EXERCISE OBJECTIVE: State how many lines in the records hold the word "begun", giving the number and no other text.

TASK DATA:
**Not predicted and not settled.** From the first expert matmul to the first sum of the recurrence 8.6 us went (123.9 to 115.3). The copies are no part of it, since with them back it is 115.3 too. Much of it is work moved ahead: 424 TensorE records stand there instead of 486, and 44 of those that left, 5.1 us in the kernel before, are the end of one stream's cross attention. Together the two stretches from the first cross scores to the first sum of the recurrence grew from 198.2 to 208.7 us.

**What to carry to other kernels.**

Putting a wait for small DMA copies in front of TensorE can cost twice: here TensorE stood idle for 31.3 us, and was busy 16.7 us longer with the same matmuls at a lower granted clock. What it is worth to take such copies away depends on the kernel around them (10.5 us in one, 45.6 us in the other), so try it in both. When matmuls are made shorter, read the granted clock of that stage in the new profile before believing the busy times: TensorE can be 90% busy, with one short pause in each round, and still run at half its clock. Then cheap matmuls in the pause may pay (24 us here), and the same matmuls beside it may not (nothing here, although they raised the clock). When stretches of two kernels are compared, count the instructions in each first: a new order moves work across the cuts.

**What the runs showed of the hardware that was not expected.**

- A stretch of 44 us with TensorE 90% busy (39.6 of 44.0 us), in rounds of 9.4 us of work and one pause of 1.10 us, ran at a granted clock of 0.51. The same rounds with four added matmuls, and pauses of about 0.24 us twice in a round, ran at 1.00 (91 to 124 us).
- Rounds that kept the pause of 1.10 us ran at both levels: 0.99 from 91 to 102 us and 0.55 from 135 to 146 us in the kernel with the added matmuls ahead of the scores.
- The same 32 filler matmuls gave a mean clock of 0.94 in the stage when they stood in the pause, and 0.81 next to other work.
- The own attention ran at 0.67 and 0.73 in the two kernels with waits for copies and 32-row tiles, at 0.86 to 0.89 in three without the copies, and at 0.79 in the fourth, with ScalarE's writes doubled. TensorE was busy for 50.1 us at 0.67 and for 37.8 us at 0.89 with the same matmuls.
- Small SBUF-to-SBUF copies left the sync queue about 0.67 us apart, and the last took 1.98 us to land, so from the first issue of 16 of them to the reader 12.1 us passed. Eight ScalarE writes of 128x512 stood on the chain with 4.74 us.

==

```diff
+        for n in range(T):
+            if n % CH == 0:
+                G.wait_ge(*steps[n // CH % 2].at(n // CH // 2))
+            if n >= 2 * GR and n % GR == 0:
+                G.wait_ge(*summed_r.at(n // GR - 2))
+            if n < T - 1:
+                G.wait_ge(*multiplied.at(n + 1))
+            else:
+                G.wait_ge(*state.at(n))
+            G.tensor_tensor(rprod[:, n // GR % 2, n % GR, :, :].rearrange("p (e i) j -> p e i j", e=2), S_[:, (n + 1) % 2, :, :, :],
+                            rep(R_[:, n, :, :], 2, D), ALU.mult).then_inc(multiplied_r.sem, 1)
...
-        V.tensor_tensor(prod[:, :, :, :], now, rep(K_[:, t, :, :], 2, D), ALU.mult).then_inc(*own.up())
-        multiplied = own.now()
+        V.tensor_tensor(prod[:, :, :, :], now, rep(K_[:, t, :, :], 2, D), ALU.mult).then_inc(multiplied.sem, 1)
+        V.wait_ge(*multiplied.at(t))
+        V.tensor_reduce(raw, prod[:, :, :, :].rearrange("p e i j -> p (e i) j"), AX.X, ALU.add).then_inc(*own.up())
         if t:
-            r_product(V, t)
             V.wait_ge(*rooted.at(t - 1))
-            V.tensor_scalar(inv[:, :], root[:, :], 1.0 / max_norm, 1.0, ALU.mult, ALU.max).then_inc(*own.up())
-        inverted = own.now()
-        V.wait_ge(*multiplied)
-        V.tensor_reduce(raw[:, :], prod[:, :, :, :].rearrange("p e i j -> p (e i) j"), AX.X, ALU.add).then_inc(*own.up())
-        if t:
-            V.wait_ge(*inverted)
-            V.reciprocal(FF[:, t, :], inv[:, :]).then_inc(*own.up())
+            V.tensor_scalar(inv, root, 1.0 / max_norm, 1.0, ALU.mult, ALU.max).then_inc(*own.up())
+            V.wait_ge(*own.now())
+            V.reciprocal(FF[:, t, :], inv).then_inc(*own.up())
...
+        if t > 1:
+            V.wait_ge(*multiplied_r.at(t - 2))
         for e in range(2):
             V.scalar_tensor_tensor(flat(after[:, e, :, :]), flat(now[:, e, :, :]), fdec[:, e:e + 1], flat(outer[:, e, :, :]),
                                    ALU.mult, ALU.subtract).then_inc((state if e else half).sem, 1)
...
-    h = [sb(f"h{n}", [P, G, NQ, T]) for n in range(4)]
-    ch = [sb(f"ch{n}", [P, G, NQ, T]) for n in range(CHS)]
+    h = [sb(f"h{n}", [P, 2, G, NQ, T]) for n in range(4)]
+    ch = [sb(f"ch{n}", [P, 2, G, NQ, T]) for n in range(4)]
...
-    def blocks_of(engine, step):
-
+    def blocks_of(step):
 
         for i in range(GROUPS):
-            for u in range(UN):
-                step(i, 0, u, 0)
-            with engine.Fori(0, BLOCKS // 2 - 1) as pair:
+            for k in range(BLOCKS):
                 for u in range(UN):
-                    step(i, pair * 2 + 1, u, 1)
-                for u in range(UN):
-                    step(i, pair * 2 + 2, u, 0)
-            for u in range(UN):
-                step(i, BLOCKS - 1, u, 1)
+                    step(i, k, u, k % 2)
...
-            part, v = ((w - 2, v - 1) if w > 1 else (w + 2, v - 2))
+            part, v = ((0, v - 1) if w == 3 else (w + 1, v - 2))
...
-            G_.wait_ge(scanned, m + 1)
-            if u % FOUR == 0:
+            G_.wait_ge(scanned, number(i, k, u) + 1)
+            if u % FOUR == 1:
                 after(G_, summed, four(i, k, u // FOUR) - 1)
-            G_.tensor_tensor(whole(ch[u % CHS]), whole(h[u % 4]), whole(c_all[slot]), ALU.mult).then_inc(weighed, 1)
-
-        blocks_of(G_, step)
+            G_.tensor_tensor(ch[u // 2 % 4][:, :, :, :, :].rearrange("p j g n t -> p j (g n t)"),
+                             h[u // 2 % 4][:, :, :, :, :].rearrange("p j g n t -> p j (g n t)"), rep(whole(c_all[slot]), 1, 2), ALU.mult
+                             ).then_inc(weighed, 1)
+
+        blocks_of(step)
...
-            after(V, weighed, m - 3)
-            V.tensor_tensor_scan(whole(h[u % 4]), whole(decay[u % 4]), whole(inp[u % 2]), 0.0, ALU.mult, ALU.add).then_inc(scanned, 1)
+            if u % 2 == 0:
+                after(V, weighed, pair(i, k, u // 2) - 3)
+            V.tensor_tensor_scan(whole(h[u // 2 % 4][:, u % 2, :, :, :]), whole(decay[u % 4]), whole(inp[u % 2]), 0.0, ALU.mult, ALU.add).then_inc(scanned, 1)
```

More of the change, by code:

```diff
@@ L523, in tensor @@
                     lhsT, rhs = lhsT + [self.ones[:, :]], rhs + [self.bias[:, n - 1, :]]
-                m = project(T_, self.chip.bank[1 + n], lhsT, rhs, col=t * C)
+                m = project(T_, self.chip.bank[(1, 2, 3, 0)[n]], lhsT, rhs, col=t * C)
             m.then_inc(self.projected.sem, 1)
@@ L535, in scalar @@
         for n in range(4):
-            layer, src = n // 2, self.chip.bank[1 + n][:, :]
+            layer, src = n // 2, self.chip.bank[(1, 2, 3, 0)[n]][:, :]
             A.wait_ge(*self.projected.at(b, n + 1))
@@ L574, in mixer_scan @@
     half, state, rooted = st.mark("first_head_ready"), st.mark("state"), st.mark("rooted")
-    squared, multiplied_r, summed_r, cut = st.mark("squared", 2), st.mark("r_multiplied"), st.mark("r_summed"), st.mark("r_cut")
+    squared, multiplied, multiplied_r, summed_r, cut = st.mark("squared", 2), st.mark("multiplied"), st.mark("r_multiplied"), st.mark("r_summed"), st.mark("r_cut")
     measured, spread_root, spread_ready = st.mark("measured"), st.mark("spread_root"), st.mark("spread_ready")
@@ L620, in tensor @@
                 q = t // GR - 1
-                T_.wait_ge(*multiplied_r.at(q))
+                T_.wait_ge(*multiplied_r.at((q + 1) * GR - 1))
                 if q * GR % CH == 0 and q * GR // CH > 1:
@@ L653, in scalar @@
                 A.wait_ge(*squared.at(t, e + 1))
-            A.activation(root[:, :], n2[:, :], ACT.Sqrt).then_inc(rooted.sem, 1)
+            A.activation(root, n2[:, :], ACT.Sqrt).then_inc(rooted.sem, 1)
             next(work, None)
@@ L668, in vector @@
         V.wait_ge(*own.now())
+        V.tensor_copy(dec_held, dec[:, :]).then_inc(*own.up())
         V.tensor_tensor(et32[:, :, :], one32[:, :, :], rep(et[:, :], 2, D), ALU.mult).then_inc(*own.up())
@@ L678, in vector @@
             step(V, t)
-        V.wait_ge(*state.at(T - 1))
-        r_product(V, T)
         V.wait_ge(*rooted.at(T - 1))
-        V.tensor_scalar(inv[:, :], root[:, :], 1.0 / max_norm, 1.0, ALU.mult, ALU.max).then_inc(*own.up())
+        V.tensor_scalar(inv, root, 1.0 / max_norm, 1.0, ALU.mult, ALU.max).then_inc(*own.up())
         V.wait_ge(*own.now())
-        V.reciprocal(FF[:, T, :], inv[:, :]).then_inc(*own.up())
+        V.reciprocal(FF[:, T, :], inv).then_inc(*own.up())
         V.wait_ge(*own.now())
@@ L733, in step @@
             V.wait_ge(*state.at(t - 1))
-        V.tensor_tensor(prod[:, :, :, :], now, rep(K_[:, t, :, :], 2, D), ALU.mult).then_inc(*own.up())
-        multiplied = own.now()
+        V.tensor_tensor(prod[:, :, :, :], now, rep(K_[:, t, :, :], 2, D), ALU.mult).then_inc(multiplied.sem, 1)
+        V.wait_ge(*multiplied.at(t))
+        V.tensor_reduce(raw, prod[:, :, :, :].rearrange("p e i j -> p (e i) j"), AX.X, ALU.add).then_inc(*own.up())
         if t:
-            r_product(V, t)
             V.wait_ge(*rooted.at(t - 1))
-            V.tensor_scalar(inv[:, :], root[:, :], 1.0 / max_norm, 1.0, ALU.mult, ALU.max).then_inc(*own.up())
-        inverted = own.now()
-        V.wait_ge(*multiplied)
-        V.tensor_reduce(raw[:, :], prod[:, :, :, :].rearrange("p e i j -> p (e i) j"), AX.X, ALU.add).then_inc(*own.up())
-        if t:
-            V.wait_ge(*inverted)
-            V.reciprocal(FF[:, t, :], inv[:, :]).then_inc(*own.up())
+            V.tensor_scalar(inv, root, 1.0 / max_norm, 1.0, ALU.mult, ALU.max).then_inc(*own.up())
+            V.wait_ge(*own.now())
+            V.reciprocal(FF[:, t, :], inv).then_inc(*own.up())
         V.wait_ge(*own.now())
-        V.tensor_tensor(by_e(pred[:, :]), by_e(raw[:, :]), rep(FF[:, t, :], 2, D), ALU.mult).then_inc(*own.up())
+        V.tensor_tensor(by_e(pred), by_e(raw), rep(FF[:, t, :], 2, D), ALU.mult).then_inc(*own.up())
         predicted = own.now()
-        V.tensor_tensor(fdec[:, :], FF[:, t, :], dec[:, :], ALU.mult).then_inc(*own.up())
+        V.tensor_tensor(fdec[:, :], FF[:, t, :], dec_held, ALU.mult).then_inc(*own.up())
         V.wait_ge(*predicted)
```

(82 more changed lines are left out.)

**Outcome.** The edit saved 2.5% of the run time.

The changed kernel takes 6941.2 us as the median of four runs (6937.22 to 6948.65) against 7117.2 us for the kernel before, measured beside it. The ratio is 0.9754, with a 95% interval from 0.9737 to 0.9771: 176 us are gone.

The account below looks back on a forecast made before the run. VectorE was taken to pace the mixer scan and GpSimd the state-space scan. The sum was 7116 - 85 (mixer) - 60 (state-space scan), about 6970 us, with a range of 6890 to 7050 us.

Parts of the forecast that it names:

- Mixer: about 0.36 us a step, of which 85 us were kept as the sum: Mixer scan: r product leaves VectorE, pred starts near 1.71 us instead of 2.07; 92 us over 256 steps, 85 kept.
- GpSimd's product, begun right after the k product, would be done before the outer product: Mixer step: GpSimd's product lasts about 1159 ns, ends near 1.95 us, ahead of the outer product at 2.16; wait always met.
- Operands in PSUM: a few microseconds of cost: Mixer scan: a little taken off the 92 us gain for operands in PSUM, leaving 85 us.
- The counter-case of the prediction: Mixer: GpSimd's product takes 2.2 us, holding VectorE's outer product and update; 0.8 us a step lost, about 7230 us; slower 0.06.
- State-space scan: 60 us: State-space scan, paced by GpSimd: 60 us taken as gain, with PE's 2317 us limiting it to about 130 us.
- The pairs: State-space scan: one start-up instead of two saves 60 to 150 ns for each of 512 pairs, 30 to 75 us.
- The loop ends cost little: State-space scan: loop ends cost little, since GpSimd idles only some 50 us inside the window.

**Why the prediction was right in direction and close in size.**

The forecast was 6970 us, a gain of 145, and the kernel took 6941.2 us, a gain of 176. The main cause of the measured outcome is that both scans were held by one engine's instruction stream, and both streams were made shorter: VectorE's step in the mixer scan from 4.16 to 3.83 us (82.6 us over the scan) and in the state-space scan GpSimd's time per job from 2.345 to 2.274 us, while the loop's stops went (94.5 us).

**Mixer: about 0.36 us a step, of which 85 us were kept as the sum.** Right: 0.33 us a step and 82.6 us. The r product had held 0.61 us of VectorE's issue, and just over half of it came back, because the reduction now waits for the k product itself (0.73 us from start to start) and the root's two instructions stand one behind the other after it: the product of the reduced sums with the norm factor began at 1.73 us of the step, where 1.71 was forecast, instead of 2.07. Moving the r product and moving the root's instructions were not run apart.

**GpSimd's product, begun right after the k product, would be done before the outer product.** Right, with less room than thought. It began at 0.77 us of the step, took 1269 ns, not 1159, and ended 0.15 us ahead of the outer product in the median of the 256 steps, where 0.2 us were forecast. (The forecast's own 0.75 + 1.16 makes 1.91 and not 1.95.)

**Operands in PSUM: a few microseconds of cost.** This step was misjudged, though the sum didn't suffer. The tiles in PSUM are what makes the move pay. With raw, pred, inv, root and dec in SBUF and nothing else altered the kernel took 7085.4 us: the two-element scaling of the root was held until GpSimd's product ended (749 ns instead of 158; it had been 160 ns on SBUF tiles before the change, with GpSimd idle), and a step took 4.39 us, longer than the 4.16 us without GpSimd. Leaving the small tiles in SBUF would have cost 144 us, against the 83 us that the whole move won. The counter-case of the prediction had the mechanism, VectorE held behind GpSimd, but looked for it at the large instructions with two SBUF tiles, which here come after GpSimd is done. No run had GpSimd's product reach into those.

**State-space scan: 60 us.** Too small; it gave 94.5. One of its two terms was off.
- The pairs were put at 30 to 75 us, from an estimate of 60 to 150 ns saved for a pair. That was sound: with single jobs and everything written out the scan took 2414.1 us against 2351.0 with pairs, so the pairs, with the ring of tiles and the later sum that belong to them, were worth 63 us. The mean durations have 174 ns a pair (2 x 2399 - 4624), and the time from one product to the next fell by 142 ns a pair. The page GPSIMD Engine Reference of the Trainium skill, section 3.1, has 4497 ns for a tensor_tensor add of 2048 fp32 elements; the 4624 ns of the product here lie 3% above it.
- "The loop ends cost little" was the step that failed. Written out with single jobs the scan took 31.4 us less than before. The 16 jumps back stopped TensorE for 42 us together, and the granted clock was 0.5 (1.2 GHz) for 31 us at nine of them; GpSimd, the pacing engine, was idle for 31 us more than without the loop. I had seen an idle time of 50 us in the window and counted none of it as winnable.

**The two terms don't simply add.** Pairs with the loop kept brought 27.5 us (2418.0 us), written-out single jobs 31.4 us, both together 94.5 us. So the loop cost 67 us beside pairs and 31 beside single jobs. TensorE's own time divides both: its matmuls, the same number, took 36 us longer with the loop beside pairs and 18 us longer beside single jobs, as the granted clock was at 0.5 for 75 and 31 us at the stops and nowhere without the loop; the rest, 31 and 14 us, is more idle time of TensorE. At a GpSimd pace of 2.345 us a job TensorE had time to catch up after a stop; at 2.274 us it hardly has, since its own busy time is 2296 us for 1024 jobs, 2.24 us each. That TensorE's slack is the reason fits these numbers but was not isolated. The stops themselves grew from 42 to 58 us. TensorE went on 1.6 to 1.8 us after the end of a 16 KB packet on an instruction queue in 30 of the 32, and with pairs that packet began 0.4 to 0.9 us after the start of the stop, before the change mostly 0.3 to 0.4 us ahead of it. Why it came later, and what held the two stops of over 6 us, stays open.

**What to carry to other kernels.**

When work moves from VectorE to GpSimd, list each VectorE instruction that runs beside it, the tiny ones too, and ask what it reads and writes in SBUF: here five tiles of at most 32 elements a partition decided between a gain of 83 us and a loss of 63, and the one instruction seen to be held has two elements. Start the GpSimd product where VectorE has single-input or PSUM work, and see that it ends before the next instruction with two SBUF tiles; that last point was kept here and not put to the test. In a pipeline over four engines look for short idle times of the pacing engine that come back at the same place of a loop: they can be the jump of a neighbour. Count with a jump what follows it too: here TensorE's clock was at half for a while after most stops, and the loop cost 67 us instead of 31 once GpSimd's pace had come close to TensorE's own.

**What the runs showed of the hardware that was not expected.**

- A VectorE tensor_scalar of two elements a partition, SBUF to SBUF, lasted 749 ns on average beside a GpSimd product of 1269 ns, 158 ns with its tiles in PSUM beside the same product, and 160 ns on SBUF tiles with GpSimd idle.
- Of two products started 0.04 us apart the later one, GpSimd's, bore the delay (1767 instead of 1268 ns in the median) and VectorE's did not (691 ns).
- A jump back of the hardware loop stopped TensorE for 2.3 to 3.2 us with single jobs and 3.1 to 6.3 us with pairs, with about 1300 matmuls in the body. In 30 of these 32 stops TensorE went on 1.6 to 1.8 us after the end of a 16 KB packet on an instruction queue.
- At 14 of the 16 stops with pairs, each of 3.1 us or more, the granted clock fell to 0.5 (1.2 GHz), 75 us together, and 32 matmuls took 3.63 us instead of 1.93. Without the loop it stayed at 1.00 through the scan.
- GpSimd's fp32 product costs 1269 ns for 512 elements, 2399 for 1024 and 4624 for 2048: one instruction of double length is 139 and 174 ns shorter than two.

ANSWER AREA: 2